Problem details ->
The following data has a line with "11. Weighing. The" and a line with "DeadlockException: Deadlock detected!". Write out exactly those lines and all the lines between them.

Stored data entries
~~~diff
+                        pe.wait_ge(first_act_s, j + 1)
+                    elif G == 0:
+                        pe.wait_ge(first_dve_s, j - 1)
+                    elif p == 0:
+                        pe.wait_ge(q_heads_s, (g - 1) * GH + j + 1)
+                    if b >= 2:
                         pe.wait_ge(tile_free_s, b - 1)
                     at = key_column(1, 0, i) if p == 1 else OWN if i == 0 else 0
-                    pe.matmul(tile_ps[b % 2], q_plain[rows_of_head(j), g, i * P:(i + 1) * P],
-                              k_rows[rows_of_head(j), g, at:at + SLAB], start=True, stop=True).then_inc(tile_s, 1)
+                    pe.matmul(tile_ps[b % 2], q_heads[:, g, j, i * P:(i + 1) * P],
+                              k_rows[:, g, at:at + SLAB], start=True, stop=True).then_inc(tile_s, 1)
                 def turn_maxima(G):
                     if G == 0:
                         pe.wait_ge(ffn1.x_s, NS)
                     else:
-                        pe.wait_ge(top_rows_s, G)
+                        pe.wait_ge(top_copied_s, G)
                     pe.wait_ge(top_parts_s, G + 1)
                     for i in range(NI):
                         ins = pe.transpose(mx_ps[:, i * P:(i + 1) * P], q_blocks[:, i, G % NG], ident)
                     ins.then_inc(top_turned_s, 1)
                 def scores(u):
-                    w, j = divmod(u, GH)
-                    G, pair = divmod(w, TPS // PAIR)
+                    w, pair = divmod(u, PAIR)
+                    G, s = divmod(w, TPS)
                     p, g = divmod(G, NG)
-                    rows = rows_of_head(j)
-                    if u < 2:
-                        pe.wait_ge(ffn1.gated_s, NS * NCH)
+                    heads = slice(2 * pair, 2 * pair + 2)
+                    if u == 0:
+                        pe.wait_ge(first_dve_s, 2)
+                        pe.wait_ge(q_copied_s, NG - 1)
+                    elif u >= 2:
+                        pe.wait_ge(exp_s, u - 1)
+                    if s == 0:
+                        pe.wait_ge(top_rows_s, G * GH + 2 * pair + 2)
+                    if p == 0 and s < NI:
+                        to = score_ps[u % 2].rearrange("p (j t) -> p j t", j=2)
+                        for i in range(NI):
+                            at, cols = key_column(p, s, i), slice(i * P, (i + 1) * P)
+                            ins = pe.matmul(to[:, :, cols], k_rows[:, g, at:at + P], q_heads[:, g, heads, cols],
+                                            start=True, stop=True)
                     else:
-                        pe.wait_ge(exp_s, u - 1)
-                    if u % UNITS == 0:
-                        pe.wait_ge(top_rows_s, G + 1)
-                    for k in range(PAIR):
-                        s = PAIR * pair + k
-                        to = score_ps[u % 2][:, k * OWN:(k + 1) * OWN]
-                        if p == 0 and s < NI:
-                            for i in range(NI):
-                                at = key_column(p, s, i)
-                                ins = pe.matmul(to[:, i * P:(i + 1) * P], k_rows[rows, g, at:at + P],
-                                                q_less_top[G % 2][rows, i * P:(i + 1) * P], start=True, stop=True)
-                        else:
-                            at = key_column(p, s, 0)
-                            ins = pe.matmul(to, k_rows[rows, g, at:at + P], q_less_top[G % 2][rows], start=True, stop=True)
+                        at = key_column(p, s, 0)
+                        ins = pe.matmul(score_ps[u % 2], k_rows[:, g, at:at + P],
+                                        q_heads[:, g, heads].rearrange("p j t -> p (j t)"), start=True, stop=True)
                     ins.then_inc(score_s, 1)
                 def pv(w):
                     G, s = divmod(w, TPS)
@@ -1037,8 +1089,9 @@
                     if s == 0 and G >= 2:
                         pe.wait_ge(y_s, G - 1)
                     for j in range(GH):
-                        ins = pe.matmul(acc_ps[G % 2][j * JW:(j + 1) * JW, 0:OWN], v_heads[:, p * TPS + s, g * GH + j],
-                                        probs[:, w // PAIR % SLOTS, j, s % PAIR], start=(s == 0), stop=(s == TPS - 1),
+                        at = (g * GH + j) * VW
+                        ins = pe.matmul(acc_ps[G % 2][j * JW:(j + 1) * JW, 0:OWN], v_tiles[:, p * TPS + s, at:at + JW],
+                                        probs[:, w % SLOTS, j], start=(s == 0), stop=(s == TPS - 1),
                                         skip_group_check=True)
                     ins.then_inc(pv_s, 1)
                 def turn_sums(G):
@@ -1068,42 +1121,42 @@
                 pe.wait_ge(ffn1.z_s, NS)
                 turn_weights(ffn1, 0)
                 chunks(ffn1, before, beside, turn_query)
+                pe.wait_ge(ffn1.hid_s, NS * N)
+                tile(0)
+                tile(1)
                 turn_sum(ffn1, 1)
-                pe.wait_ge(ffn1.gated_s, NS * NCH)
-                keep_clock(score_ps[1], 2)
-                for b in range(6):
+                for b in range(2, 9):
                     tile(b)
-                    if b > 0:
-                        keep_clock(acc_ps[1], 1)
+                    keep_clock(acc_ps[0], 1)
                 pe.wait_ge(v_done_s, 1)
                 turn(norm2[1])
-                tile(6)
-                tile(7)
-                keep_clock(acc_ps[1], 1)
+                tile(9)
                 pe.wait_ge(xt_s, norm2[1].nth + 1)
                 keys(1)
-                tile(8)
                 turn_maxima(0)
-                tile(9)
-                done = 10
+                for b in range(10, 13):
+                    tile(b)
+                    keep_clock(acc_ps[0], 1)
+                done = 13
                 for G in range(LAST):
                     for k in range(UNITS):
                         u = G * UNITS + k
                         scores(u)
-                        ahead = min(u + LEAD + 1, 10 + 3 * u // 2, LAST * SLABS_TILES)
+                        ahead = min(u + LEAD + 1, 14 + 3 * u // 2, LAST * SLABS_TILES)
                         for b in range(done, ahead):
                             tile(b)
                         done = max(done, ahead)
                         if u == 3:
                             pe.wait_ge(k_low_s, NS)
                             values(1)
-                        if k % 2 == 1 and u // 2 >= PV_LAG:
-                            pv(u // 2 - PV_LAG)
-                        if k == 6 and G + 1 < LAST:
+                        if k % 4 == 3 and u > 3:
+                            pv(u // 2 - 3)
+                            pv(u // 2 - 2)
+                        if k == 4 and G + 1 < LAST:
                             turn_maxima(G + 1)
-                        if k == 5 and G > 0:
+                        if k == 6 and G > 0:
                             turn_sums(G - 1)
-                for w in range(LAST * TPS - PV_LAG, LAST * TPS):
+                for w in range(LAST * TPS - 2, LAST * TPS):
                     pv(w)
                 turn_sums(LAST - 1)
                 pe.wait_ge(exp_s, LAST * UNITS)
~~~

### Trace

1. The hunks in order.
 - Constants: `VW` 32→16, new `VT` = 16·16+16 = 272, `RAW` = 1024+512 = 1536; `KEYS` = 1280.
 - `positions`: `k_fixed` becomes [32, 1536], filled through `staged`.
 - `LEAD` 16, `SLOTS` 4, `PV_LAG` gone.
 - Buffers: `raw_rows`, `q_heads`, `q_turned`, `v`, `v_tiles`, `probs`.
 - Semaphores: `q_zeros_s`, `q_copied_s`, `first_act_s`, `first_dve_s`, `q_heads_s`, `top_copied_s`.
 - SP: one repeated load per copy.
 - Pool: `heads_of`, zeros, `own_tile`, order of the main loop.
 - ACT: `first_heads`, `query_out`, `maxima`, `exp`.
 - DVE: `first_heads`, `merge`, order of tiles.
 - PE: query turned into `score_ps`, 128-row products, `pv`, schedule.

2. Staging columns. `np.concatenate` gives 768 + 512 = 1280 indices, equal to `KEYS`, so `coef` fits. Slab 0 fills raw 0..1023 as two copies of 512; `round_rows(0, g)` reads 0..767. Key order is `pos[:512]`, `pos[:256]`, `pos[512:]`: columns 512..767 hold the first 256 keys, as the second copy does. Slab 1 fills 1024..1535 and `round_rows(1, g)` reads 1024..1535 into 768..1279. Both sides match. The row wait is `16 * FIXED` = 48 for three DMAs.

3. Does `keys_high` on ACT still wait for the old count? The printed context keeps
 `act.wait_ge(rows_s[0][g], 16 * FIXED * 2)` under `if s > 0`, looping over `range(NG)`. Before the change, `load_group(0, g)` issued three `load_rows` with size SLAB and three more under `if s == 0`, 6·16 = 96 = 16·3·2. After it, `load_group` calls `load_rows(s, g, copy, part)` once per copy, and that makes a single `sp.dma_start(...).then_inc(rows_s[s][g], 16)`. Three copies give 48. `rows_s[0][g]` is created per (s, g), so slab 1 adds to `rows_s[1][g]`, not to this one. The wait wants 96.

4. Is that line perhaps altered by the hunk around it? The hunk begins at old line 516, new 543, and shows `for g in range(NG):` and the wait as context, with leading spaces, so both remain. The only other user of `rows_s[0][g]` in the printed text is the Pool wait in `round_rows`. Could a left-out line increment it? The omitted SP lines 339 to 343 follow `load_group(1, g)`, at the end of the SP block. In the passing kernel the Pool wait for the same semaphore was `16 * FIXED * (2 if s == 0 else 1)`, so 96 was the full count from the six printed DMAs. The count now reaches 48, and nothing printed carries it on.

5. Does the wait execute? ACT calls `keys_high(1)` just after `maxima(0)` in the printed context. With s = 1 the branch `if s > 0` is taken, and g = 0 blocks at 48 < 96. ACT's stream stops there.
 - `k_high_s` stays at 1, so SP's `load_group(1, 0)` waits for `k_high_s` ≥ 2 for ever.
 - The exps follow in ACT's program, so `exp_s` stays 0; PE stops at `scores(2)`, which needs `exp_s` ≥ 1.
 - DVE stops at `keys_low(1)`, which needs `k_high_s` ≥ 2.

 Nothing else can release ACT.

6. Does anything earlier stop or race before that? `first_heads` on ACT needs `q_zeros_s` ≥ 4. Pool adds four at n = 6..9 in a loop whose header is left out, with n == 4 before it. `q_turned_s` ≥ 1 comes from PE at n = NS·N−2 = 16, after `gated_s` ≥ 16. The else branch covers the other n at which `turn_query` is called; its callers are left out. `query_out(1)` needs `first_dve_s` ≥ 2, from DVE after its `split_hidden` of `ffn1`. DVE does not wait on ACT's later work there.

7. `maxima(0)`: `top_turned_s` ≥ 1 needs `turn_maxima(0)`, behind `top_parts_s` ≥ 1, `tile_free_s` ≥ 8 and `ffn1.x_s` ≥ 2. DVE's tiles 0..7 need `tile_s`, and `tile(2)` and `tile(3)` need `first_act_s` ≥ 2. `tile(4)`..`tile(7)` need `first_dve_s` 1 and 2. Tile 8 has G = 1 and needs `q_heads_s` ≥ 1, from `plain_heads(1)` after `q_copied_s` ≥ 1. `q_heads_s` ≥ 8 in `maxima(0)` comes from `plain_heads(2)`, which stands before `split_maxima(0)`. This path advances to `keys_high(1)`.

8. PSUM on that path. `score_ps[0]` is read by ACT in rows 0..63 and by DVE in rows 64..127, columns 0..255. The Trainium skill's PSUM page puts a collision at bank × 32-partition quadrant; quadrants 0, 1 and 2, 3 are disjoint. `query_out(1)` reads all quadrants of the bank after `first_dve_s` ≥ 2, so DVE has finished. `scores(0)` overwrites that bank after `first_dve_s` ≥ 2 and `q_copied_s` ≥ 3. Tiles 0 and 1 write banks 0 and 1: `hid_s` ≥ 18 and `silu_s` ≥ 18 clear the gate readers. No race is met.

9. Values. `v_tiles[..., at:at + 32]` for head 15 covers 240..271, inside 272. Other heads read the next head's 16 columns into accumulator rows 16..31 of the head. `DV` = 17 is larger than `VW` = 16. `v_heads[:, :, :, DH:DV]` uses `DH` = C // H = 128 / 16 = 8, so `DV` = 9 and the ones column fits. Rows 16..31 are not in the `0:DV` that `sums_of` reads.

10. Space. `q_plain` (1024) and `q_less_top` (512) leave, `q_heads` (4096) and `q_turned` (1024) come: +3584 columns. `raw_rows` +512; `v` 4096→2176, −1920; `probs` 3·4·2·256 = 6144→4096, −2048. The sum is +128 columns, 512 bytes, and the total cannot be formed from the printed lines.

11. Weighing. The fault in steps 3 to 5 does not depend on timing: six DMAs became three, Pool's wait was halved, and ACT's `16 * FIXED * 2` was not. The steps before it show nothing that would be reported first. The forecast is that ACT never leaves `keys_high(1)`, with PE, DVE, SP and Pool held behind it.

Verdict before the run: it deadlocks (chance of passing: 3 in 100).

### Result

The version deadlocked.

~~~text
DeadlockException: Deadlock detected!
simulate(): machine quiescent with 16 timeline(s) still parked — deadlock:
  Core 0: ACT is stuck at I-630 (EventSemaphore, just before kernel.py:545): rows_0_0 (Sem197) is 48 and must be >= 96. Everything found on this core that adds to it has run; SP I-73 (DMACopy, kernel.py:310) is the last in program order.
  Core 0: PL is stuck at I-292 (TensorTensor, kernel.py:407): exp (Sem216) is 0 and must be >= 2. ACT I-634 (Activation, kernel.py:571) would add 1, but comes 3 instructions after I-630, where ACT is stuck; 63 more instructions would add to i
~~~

Answer box ->
11. Weighing. The fault in steps 3 to 5 does not depend on timing: six DMAs became three, Pool's wait was halved, and ACT's `16 * FIXED * 2` was not. The steps before it show nothing that would be reported first. The forecast is that ACT never leaves `keys_high(1)`, with PE, DVE, SP and Pool held behind it.

Verdict before the run: it deadlocks (chance of passing: 3 in 100).

### Result

The version deadlocked.

~~~text
DeadlockException: Deadlock detected!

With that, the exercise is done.